Work to be completed >> When you reach the line with "run time (-0.18%)." in the listing below, transcribe it and each line after it up to and including the line with "Steps and rivals", exactly and with nothing else.

Available records >>

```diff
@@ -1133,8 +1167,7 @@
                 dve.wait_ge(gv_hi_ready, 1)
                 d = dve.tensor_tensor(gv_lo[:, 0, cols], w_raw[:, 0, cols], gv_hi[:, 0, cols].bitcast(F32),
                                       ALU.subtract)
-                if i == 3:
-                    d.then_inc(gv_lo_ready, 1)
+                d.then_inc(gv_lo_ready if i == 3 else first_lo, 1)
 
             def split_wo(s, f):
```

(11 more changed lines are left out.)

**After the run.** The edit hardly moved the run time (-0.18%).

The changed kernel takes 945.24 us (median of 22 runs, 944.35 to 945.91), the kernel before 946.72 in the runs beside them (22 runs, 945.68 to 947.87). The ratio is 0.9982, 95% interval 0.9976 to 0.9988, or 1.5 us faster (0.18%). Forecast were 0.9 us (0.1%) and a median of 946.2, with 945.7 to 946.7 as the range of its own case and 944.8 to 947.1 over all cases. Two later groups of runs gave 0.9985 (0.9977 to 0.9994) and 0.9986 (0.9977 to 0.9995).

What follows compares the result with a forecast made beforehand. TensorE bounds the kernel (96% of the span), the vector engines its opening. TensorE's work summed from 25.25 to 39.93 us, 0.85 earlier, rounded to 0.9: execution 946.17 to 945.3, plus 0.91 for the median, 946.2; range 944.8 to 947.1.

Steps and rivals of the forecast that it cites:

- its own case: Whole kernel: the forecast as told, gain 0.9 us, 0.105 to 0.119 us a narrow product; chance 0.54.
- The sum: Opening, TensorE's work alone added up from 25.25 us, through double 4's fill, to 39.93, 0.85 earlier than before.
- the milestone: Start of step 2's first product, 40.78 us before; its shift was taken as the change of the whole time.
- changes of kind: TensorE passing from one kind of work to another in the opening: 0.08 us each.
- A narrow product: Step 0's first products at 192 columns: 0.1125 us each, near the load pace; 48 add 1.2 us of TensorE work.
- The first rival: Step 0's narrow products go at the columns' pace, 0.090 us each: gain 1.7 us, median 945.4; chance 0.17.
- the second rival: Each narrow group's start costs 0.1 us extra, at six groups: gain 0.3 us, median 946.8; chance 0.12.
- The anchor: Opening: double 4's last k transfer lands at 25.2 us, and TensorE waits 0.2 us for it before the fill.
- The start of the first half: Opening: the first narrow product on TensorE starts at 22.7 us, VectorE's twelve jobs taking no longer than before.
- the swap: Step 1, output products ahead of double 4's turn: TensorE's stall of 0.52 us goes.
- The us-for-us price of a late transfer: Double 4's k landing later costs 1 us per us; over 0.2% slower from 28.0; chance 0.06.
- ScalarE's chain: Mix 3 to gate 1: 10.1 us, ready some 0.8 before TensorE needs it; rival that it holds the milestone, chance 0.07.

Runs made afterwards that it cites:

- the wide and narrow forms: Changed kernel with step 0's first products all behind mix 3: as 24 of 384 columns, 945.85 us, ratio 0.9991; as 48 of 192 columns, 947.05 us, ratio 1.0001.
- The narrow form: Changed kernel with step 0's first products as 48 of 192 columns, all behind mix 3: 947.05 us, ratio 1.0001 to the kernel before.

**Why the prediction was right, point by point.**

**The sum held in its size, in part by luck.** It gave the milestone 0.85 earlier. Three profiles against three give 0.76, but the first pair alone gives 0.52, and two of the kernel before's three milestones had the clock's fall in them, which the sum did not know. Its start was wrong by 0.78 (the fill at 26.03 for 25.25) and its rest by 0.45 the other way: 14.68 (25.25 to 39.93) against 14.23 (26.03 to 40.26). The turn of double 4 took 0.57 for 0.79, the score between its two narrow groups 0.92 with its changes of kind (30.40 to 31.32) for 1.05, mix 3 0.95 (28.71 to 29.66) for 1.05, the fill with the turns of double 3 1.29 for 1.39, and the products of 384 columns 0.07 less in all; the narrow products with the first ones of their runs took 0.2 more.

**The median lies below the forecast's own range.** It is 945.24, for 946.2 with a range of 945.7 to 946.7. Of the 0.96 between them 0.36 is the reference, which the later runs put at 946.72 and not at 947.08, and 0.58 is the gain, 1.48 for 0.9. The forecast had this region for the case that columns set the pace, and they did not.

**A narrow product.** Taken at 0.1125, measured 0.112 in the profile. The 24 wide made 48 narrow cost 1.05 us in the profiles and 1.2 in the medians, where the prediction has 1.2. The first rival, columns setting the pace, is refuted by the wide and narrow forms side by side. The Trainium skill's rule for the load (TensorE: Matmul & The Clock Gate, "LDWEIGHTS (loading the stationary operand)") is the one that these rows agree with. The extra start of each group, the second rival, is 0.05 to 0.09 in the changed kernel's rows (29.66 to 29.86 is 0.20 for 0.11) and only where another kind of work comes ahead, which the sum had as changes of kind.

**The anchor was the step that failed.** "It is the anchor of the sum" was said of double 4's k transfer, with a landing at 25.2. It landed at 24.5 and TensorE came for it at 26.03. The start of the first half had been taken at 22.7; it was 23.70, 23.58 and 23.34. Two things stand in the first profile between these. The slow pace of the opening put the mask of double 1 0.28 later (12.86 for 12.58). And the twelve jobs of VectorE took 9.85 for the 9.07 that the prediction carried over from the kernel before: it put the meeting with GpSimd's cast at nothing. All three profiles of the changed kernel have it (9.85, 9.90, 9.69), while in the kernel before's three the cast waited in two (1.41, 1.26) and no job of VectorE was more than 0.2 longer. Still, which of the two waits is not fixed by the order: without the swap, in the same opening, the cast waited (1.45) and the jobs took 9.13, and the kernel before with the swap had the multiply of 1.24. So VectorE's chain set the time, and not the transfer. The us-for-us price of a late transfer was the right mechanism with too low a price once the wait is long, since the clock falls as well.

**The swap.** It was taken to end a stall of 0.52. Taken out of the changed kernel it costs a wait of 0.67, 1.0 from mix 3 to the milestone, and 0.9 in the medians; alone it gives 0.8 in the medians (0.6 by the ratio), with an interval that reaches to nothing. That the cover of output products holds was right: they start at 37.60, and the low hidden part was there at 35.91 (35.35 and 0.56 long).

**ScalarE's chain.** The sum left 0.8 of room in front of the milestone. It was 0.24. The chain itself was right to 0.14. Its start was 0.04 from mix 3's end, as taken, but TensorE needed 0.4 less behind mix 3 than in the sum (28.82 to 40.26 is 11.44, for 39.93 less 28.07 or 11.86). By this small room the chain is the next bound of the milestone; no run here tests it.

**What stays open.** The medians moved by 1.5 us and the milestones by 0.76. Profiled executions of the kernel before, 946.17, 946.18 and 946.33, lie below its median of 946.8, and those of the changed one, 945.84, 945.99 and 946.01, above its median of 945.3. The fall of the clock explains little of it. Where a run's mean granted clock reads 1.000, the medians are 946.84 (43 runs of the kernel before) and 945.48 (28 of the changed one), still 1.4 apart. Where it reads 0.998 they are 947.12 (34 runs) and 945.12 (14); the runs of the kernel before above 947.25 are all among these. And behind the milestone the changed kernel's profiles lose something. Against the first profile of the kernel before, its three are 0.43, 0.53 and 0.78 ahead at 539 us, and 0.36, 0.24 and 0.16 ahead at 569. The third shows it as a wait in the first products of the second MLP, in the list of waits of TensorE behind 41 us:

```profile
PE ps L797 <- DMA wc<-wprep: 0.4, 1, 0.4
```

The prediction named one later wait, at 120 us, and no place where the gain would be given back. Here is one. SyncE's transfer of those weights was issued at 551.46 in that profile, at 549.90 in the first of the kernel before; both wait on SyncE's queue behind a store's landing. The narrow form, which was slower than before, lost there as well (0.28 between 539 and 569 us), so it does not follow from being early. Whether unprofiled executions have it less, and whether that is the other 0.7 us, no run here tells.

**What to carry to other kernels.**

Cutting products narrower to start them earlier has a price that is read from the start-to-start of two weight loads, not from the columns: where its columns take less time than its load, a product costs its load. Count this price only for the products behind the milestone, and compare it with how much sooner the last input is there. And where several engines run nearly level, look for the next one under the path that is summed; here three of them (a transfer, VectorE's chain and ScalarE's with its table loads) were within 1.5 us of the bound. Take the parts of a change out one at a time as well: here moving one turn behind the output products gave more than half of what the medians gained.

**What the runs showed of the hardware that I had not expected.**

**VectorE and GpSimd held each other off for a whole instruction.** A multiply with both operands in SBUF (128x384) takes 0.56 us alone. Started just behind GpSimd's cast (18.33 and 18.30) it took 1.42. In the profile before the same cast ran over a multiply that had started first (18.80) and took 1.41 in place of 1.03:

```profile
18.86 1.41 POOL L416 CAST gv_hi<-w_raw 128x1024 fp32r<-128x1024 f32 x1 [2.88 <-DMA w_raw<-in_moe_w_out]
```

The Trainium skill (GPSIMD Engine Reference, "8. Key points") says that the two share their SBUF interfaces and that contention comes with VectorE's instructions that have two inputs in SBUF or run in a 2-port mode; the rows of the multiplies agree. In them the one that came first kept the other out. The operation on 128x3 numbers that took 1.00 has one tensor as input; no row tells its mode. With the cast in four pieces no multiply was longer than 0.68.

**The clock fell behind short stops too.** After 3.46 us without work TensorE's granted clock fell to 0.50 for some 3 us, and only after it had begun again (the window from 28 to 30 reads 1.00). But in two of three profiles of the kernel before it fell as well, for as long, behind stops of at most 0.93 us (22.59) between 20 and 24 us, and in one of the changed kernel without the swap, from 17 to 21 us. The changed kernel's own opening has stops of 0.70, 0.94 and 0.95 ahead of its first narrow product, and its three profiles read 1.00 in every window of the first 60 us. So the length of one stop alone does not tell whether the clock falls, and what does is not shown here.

---

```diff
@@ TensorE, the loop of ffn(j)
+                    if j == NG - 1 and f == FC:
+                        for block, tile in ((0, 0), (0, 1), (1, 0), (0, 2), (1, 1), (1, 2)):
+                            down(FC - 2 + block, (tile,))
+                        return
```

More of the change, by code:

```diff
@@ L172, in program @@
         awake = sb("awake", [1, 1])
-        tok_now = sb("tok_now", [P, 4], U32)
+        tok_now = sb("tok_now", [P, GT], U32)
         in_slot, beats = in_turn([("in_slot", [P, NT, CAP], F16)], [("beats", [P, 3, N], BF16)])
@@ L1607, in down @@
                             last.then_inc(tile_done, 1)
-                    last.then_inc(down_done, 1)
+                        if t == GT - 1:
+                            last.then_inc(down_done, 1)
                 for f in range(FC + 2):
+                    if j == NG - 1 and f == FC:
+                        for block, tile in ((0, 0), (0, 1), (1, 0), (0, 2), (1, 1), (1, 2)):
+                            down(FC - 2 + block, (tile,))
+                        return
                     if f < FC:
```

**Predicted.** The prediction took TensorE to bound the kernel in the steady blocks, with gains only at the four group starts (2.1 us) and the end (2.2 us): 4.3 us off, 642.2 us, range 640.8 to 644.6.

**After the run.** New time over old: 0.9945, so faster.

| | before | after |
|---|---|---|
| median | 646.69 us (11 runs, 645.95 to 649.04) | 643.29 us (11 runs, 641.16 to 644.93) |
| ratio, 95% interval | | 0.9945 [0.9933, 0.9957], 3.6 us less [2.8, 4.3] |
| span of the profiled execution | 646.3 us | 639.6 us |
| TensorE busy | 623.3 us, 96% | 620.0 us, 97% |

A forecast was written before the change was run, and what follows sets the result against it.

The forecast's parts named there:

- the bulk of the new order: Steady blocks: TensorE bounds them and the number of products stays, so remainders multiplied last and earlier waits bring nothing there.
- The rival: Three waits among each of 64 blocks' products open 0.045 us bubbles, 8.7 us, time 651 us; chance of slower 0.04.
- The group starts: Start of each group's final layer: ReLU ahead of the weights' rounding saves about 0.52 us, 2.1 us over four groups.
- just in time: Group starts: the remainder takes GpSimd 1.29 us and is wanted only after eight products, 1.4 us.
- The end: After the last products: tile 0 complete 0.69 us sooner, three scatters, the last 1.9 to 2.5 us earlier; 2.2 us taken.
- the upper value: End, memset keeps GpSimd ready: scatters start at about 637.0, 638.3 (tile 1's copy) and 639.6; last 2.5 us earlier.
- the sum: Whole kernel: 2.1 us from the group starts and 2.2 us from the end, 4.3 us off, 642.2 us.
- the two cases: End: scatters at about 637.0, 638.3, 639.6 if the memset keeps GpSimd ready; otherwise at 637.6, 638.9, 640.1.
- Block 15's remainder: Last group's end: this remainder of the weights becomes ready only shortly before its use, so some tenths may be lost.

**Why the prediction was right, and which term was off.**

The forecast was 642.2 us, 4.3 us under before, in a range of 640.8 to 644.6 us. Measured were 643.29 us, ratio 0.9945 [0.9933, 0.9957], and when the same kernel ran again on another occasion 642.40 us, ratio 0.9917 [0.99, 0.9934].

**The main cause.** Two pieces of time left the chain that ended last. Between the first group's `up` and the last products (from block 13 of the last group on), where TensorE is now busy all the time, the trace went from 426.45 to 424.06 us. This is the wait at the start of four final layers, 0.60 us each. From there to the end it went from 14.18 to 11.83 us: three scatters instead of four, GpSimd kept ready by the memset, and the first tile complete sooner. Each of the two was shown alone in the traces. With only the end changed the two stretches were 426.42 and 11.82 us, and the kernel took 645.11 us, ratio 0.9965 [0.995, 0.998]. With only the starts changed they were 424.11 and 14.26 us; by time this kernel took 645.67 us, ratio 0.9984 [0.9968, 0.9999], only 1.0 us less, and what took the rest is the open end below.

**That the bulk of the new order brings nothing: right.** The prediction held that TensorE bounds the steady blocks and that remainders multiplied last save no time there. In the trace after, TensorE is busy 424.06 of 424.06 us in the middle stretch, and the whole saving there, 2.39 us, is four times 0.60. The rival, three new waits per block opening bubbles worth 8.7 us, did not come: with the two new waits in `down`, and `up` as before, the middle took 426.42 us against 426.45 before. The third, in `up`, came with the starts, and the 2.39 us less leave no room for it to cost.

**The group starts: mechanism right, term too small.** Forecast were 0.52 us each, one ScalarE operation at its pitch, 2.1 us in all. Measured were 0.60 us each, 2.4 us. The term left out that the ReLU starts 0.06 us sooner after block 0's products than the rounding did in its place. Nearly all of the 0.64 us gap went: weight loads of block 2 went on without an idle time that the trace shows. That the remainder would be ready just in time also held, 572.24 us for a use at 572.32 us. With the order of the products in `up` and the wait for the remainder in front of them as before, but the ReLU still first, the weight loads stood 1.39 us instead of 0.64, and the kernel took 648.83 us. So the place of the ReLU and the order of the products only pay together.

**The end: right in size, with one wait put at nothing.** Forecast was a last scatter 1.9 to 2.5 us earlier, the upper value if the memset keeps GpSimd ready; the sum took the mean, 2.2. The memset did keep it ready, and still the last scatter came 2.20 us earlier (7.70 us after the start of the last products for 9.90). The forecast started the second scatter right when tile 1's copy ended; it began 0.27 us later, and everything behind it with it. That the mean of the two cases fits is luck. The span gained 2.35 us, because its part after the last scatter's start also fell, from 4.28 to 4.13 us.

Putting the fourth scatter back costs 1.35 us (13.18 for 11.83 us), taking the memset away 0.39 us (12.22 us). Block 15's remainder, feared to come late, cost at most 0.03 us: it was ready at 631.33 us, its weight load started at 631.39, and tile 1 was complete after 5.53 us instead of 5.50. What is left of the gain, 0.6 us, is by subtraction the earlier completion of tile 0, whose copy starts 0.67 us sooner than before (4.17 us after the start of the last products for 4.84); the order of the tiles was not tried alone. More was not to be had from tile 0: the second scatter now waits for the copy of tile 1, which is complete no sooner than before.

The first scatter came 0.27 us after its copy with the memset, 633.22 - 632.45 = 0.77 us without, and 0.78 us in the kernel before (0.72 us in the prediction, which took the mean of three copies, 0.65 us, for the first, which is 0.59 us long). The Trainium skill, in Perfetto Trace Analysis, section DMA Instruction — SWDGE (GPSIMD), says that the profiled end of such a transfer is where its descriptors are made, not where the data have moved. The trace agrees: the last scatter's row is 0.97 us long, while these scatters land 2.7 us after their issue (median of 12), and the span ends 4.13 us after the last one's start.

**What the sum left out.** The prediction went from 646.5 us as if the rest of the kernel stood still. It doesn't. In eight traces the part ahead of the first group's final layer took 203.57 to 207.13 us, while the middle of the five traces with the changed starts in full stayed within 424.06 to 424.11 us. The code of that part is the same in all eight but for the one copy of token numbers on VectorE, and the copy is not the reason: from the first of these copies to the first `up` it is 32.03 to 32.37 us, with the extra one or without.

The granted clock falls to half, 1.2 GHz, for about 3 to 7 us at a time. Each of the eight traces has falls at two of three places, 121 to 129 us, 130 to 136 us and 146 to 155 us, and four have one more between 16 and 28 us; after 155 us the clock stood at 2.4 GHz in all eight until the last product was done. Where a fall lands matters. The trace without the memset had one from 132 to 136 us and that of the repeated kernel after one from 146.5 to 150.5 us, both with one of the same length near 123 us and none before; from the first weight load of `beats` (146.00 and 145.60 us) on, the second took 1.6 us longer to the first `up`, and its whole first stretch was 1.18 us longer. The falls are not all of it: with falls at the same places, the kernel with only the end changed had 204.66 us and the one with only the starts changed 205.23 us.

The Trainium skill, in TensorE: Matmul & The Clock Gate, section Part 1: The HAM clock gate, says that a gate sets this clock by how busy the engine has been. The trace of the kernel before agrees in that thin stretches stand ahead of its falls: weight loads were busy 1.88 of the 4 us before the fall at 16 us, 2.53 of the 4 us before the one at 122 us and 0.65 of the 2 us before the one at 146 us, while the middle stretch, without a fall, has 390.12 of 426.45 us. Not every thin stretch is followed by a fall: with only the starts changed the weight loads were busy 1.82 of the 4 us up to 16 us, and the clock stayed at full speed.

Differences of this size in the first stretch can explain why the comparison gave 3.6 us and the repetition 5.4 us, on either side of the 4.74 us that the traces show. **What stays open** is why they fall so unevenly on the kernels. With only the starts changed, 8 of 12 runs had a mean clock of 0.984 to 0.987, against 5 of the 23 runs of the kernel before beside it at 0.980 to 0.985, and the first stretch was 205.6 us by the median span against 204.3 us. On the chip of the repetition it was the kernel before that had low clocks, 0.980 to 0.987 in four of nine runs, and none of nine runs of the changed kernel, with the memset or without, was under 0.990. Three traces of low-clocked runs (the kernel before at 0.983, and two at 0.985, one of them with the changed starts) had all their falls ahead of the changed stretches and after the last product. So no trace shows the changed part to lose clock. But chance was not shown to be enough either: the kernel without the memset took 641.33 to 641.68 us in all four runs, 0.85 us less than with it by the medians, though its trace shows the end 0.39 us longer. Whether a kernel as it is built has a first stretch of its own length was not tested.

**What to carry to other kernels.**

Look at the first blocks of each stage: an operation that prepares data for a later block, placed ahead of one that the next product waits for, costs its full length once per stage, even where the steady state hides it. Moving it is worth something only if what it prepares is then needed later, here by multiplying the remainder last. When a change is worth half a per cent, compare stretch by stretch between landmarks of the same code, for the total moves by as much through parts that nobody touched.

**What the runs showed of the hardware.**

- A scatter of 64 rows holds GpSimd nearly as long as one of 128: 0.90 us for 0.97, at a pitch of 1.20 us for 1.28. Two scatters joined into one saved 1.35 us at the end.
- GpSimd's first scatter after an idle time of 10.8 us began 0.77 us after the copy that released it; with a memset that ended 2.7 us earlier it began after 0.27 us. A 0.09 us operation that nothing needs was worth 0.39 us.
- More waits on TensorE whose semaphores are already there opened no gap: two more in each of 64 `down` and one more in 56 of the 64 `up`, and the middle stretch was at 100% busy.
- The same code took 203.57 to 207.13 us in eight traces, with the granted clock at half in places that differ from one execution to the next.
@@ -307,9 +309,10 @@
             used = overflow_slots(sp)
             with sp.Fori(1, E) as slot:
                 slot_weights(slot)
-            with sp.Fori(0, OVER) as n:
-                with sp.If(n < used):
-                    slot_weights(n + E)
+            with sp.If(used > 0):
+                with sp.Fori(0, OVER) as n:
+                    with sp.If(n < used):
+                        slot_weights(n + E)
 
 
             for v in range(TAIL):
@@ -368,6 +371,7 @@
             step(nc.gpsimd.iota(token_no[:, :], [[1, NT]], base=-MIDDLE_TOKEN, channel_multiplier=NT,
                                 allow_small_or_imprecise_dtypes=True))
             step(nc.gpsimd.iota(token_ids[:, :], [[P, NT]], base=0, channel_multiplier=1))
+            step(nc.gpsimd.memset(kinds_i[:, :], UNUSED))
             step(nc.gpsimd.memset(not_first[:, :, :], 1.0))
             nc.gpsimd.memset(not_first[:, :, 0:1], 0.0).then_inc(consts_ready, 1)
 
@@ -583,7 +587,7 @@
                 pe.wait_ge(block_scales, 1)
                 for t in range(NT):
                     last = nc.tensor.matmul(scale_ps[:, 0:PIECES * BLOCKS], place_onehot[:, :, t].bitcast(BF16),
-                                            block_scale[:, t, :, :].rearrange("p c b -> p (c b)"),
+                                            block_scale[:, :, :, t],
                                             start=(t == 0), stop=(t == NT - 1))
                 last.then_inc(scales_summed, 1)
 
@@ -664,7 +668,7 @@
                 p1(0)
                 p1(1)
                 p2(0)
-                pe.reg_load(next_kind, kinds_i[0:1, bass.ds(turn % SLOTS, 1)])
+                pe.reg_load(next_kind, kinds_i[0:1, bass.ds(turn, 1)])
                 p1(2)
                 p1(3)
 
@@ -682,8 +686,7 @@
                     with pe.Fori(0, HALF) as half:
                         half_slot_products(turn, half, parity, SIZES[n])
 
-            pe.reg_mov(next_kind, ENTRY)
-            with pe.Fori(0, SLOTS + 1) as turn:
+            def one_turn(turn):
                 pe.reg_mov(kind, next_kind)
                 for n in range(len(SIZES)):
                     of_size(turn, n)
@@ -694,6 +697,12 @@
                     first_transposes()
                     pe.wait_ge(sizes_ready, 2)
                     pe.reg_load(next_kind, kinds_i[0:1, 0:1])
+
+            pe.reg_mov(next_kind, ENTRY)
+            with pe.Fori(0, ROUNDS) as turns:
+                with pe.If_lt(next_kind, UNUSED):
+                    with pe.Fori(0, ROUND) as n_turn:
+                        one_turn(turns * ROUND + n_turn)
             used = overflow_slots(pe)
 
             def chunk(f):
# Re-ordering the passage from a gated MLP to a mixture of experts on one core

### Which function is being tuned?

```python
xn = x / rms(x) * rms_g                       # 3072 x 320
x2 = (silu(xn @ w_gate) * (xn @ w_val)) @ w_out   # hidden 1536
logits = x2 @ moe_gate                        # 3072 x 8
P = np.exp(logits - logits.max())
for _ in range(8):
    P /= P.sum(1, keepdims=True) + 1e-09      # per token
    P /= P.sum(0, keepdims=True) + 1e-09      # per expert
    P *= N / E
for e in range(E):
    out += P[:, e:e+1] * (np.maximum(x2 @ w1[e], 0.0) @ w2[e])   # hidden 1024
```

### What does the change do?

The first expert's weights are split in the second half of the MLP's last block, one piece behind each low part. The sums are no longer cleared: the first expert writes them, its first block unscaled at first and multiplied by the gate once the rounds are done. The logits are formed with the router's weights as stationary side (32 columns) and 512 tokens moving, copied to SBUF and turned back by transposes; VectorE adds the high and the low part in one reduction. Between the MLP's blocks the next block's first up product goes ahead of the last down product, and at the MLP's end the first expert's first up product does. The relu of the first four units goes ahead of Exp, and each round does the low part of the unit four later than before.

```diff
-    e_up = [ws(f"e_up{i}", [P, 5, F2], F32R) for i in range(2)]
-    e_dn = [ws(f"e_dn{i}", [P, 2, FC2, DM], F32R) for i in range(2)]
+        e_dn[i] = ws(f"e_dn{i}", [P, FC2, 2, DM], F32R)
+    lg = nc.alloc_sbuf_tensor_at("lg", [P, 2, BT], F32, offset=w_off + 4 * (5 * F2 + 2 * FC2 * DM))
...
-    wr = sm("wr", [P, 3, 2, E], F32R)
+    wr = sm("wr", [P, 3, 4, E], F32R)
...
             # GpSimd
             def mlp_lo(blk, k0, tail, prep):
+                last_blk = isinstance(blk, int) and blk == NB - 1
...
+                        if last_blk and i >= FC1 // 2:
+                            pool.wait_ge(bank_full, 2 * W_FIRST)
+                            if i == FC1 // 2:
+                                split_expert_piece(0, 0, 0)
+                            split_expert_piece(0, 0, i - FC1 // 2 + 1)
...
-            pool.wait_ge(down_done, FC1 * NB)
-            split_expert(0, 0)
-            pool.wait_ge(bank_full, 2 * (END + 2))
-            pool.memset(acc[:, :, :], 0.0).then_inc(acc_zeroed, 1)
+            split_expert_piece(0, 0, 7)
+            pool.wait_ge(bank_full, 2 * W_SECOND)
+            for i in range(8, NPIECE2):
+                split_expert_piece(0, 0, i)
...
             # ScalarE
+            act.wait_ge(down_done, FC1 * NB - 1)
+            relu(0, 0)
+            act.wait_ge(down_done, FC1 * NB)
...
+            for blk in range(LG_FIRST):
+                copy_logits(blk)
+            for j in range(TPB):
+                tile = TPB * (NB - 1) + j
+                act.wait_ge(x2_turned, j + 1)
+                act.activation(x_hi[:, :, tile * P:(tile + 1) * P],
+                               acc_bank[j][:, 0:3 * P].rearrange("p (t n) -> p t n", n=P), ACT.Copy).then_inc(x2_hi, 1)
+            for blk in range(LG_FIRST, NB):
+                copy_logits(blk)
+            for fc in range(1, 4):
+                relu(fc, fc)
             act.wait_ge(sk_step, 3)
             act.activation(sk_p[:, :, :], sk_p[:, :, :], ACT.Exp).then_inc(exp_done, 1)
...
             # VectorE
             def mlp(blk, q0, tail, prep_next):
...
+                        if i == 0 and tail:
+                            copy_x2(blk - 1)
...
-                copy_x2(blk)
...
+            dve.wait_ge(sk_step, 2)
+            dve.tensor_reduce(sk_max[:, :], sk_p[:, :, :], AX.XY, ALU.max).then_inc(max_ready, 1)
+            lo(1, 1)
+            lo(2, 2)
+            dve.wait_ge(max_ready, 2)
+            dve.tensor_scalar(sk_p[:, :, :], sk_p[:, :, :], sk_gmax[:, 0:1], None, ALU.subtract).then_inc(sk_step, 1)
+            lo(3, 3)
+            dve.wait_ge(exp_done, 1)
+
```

Response to this exercise >>
**After the run.** The edit hardly moved the run time (-0.18%).

The changed kernel takes 945.24 us (median of 22 runs, 944.35 to 945.91), the kernel before 946.72 in the runs beside them (22 runs, 945.68 to 947.87). The ratio is 0.9982, 95% interval 0.9976 to 0.9988, or 1.5 us faster (0.18%). Forecast were 0.9 us (0.1%) and a median of 946.2, with 945.7 to 946.7 as the range of its own case and 944.8 to 947.1 over all cases. Two later groups of runs gave 0.9985 (0.9977 to 0.9994) and 0.9986 (0.9977 to 0.9995).

What follows compares the result with a forecast made beforehand. TensorE bounds the kernel (96% of the span), the vector engines its opening. TensorE's work summed from 25.25 to 39.93 us, 0.85 earlier, rounded to 0.9: execution 946.17 to 945.3, plus 0.91 for the median, 946.2; range 944.8 to 947.1.

Steps and rivals of the forecast that it cites:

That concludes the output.